While the $25 billion leveraged buyout of RJR Nabisco accomplished by Kohlberg Kravis Roberts & Co. in 1989 still ranks as the largest LBO in history, that could soon change.
Today, several multibillion-dollar private equity funds are actively competing for deals. Groups such as Warburg Pincus, Carlyle Group, Blackstone Group and Apollo Management each have raised funds of $8 billion to $10 billion.
In addition, several large hedge funds have allocated significant capital to private equity investments, blurring the lines of traditional private equity deals. Hedge fund ESL Investments gained control of Kmart in bankruptcy, brought it public, and bought Sears (renaming the merged company Sears Holdings).
Another difference in private equity today is that groups of firms are partnering to buy larger companies. It would not be shocking to see a $50 billion deal done in the next year.
These buyout artists use borrowed money to leverage a company’s capital structure, pay themselves dividends from newly issued junk debt, and look for a “liquidity event,” such as an initial public offering or sale to another company or fund.
They are spurred by huge successes, such as the Blackstone Group’s LBO of the German chemical company Celanese. Blackstone took Celanese private in April 2004 for $2 billion, putting up $650 million of its own money and borrowing the rest.
Only nine months later, Blackstone took Celanese public again in an IPO (with a balance sheet holding much more debt). So far, Blackstone has reaped $3.1 billion, nearly five times the $650 million it risked.
Here’s the breakdown: About $500 million in cash came from junk bond debt that Blackstone had Celanese issue, $800 million from stock sold in the IPO, and $111 million in fees paid by Celanese to Blackstone.
And Blackstone still owns $1.7 billion worth of Celanese stock. Of course, a big question is whether the second-time-public Celanese, whose debt has swelled from $640 million to $3.4 billion, is better off or in a more precarious position.
While the Celanese deal was a huge success for Blackstone’s investors, the drive to realize a return on investment (the liquidity event) can lead to some nasty consequences for private equity investors.

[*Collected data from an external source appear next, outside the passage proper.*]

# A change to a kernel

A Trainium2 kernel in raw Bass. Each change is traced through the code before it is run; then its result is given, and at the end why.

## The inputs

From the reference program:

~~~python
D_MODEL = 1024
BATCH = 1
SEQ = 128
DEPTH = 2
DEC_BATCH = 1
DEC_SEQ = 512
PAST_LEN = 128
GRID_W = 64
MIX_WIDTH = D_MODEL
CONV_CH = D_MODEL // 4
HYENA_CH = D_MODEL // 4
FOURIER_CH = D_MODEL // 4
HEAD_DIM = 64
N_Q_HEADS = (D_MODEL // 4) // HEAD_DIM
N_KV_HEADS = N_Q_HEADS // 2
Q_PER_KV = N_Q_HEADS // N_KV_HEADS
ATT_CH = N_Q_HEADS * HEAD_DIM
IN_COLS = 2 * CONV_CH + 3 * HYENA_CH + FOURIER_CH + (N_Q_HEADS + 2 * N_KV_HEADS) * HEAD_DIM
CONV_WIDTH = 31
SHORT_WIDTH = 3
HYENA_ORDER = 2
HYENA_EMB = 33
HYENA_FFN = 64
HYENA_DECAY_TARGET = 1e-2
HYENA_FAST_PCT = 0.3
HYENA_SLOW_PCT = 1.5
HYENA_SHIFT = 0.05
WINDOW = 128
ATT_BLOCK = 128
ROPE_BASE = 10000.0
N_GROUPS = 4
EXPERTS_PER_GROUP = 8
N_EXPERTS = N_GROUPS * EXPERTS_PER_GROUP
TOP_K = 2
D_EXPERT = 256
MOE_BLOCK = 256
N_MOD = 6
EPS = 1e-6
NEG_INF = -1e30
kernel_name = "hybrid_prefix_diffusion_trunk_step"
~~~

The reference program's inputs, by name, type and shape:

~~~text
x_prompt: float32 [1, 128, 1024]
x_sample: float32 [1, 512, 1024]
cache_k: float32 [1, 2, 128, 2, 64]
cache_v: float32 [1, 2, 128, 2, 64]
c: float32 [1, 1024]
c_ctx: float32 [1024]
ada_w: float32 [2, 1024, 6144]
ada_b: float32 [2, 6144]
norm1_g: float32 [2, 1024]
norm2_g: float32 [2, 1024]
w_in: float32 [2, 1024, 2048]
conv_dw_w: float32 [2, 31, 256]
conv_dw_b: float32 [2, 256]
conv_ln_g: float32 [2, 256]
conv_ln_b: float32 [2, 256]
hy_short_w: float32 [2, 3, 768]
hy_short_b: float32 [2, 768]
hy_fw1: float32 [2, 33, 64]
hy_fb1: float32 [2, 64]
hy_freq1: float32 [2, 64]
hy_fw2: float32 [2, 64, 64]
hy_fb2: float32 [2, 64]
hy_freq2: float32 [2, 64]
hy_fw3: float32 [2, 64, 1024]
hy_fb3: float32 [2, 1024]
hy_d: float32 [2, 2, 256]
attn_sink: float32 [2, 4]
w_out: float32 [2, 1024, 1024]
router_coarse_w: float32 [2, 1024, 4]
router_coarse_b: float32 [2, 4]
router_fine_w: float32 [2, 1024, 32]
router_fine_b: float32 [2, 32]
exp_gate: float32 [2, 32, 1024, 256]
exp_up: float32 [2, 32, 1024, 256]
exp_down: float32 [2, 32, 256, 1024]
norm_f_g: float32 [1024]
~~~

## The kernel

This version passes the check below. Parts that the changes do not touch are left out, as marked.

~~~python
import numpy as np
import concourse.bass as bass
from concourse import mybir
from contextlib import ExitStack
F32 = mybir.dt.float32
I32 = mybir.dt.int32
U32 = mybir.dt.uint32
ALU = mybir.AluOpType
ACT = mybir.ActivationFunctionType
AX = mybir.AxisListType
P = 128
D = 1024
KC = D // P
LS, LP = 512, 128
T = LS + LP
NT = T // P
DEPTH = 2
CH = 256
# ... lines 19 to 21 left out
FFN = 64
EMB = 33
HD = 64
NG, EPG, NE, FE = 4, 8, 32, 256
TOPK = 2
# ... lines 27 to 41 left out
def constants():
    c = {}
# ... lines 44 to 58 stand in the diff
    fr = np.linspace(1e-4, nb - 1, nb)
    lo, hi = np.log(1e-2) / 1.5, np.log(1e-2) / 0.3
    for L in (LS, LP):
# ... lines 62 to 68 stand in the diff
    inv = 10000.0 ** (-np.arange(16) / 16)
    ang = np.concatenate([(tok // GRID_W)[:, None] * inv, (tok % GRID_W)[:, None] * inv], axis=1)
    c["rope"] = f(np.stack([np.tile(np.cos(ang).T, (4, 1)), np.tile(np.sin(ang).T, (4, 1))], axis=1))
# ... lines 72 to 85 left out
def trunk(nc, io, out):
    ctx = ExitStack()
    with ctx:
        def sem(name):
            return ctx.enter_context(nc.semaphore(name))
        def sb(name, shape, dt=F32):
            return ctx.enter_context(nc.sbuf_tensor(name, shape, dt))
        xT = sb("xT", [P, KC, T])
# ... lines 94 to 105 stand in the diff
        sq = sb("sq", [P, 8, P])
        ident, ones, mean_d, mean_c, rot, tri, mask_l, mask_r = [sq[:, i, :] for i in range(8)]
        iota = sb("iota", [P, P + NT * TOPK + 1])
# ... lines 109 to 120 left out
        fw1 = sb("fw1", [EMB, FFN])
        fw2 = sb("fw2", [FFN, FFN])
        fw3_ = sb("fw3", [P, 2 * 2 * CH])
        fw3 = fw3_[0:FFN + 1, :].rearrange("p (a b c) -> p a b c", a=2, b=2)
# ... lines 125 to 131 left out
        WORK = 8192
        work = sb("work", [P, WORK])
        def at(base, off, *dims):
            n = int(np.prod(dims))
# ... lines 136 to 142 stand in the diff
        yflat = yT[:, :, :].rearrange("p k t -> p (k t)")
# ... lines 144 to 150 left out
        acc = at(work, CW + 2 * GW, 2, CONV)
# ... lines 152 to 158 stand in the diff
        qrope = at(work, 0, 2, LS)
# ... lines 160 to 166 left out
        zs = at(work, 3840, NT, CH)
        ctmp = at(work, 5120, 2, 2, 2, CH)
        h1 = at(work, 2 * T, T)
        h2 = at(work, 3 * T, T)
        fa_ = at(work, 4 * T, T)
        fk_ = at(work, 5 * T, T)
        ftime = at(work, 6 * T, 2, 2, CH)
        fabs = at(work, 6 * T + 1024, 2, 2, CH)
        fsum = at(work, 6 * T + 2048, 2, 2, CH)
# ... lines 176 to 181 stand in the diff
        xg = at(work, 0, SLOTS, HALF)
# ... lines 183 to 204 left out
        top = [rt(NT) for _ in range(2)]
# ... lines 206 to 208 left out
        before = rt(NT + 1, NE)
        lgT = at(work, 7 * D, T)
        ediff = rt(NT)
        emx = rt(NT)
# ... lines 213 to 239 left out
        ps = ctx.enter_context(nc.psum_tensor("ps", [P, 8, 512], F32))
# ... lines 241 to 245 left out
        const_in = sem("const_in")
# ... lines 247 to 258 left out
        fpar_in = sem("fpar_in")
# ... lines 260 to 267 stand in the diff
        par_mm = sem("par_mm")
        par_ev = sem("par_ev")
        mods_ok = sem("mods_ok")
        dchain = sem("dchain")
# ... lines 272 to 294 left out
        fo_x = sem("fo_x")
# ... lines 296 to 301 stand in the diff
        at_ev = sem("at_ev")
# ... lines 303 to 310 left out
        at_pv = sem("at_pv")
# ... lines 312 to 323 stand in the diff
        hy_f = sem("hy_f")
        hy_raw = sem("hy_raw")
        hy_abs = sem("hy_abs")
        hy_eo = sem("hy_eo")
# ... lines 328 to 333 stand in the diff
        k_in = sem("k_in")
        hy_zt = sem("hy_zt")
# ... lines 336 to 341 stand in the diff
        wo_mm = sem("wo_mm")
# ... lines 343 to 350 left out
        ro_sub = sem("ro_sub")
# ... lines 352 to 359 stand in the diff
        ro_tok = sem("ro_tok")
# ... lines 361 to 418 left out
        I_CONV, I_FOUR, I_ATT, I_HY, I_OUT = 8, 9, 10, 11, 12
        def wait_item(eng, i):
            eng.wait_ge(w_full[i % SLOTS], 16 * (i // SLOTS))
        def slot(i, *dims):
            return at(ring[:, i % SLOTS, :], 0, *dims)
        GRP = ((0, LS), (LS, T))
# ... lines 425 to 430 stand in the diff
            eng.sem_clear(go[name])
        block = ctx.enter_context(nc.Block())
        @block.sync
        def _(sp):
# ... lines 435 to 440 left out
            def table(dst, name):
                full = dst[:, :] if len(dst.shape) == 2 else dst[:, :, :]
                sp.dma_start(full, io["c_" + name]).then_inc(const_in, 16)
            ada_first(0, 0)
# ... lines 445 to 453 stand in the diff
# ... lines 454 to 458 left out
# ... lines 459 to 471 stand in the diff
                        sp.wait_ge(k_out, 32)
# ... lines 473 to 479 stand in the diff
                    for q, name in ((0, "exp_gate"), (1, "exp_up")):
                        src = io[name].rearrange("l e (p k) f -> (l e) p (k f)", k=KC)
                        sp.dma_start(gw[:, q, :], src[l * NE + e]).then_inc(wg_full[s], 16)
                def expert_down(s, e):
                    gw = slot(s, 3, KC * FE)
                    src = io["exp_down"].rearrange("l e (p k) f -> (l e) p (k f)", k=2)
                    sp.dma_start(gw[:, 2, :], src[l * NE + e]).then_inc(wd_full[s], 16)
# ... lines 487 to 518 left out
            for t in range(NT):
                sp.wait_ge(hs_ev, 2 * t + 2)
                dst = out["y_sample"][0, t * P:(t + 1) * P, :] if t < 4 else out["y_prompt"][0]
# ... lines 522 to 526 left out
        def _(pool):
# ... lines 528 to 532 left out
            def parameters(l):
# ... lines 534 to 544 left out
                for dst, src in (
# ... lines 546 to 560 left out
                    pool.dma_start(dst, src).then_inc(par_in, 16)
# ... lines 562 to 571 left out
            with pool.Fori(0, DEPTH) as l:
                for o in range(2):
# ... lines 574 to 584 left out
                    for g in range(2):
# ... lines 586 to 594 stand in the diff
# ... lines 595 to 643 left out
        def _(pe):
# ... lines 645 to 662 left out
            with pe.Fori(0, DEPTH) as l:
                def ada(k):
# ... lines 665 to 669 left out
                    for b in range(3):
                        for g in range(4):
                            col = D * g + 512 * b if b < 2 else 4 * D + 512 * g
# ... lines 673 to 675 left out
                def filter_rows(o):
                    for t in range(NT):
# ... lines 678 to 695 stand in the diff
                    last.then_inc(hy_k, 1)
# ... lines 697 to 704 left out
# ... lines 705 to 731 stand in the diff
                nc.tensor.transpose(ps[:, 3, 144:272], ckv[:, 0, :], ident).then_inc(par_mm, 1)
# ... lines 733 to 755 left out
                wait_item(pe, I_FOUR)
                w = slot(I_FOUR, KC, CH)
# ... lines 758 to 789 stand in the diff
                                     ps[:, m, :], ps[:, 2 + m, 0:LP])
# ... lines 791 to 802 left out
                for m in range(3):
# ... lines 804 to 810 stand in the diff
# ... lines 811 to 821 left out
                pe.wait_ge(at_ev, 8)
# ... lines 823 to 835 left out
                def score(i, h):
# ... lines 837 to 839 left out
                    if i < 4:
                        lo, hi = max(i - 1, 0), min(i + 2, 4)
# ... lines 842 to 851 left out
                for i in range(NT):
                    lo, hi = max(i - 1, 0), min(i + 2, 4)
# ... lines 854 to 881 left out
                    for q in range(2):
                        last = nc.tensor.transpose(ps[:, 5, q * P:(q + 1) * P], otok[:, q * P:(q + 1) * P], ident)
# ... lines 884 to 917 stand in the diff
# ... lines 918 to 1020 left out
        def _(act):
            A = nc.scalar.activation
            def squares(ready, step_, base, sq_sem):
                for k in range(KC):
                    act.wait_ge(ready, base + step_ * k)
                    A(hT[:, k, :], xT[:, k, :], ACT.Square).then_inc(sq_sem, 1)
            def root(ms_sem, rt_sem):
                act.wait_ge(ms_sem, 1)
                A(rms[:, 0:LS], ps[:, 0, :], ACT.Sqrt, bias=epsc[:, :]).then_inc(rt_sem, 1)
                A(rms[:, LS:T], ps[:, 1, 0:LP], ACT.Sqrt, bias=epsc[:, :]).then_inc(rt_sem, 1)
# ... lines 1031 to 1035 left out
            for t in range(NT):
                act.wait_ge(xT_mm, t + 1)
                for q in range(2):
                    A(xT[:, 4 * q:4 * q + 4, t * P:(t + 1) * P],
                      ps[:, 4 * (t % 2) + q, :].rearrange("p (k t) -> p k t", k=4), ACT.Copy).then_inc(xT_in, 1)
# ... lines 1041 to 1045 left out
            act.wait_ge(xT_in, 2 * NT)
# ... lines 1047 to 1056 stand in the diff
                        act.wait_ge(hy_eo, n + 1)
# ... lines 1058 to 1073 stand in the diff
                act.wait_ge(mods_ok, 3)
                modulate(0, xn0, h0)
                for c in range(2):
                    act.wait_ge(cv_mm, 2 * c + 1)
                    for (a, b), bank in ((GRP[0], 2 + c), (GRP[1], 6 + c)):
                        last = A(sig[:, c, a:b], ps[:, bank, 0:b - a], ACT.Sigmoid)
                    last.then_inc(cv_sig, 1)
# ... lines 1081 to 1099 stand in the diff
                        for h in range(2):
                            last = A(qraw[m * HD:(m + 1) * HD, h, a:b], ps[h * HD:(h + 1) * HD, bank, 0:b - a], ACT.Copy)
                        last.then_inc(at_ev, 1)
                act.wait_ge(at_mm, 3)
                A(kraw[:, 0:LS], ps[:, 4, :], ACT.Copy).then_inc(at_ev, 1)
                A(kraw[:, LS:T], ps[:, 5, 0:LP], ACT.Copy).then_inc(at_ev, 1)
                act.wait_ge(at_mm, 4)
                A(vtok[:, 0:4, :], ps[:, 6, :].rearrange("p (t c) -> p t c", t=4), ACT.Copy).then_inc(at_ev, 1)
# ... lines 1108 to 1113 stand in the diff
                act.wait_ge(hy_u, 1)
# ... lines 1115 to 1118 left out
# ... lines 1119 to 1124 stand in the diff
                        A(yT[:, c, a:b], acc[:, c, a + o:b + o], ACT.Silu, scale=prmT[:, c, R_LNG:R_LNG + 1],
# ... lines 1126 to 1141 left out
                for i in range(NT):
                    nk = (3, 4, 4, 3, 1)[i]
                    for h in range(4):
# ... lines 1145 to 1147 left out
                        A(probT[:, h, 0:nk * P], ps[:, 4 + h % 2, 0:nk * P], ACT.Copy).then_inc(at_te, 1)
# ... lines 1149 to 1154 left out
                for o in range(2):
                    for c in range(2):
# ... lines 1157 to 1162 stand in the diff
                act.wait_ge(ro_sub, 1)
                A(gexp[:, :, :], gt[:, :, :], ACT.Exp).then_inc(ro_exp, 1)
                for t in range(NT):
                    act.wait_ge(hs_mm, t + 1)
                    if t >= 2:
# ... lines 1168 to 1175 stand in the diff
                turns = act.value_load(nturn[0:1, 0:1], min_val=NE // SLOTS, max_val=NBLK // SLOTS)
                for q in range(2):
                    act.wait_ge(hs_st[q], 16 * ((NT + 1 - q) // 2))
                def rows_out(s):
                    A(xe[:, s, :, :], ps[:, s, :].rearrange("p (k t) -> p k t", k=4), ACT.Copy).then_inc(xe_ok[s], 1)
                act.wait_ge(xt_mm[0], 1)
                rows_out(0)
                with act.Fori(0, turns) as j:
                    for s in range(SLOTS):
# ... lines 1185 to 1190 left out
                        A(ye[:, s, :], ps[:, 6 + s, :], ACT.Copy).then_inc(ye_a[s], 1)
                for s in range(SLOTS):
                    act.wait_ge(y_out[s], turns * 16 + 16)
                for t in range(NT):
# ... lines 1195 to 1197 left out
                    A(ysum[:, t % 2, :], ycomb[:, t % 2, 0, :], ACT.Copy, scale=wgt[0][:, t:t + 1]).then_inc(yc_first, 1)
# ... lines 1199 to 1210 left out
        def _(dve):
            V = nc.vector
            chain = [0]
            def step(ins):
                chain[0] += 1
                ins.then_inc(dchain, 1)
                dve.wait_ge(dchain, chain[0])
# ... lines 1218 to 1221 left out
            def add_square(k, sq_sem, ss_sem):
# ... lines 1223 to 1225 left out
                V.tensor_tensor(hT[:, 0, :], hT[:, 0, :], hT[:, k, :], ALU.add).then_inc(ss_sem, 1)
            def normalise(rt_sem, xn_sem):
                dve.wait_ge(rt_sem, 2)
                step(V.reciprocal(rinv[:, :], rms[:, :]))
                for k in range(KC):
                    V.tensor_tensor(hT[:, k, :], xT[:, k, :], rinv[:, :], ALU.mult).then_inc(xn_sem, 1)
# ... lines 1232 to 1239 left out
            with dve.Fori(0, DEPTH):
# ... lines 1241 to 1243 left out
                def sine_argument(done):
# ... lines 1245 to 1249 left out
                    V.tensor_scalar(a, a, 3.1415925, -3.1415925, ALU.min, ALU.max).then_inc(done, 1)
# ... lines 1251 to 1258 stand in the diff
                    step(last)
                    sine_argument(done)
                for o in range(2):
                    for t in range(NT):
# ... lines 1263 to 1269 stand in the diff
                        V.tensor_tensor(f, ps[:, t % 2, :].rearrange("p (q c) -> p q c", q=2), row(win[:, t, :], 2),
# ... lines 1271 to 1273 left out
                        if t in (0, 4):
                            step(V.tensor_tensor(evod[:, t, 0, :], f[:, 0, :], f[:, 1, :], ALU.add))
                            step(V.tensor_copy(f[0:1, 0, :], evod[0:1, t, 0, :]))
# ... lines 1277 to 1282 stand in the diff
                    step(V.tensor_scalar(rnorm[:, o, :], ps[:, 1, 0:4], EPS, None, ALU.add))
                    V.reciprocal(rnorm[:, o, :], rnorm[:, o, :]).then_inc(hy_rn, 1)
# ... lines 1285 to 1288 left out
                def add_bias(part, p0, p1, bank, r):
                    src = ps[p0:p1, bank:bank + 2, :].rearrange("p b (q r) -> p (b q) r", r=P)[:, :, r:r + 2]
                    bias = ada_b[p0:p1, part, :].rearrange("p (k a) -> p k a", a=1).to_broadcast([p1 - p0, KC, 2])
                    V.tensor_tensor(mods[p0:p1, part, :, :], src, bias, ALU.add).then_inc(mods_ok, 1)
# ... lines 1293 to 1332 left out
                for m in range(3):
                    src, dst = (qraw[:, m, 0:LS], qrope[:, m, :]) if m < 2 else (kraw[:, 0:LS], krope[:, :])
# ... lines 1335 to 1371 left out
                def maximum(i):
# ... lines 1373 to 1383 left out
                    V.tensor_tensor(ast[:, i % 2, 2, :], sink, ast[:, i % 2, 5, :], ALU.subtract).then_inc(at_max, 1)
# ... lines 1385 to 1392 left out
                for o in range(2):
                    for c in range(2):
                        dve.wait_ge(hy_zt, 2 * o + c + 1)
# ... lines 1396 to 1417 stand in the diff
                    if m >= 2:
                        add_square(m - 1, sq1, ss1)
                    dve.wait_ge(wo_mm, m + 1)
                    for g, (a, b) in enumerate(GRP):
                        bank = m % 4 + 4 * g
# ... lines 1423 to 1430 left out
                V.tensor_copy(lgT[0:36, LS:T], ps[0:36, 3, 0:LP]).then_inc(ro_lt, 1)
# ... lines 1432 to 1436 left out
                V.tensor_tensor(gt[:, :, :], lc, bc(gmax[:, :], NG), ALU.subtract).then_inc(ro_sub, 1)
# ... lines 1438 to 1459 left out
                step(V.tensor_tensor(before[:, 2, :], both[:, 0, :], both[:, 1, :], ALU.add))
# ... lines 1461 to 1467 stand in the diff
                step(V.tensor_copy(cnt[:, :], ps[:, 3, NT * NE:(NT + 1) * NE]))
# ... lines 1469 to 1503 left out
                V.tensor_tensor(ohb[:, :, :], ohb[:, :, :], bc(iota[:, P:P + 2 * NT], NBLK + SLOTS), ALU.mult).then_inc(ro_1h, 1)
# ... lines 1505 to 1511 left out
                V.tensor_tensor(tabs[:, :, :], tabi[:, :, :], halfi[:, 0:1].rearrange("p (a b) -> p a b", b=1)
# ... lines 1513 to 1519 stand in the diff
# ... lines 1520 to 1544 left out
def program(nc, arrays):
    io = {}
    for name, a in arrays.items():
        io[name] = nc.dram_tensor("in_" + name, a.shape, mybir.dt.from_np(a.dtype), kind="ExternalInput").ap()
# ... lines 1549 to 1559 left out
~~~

Recently, the private equity firm Thomas Lee Partners lost $250 million when Refco, a commodities brokerage firm, went public in August and less than two months later filed for bankruptcy due to management fraud. Lee had invested in Refco in June 2004 when it was a private company. There are sure to be lawsuits filed against the underwriters and advisers involved in Refco’s stock offering.
Investors also will see more of the traditional method of taking a company private. Privately held Koch Industries just bought Georgia Pacific for $21 billion. The deal will make Kansas-based Koch the largest private company in America, surpassing Cargill.
Driving these deals are huge sums of cash that need to be invested by these firms, and the large banks, which are eager to lend money at what are still relatively cheap rates. A major concern is that there is too much money chasing too few deals and that these competing buyers may overpay for their acquisitions.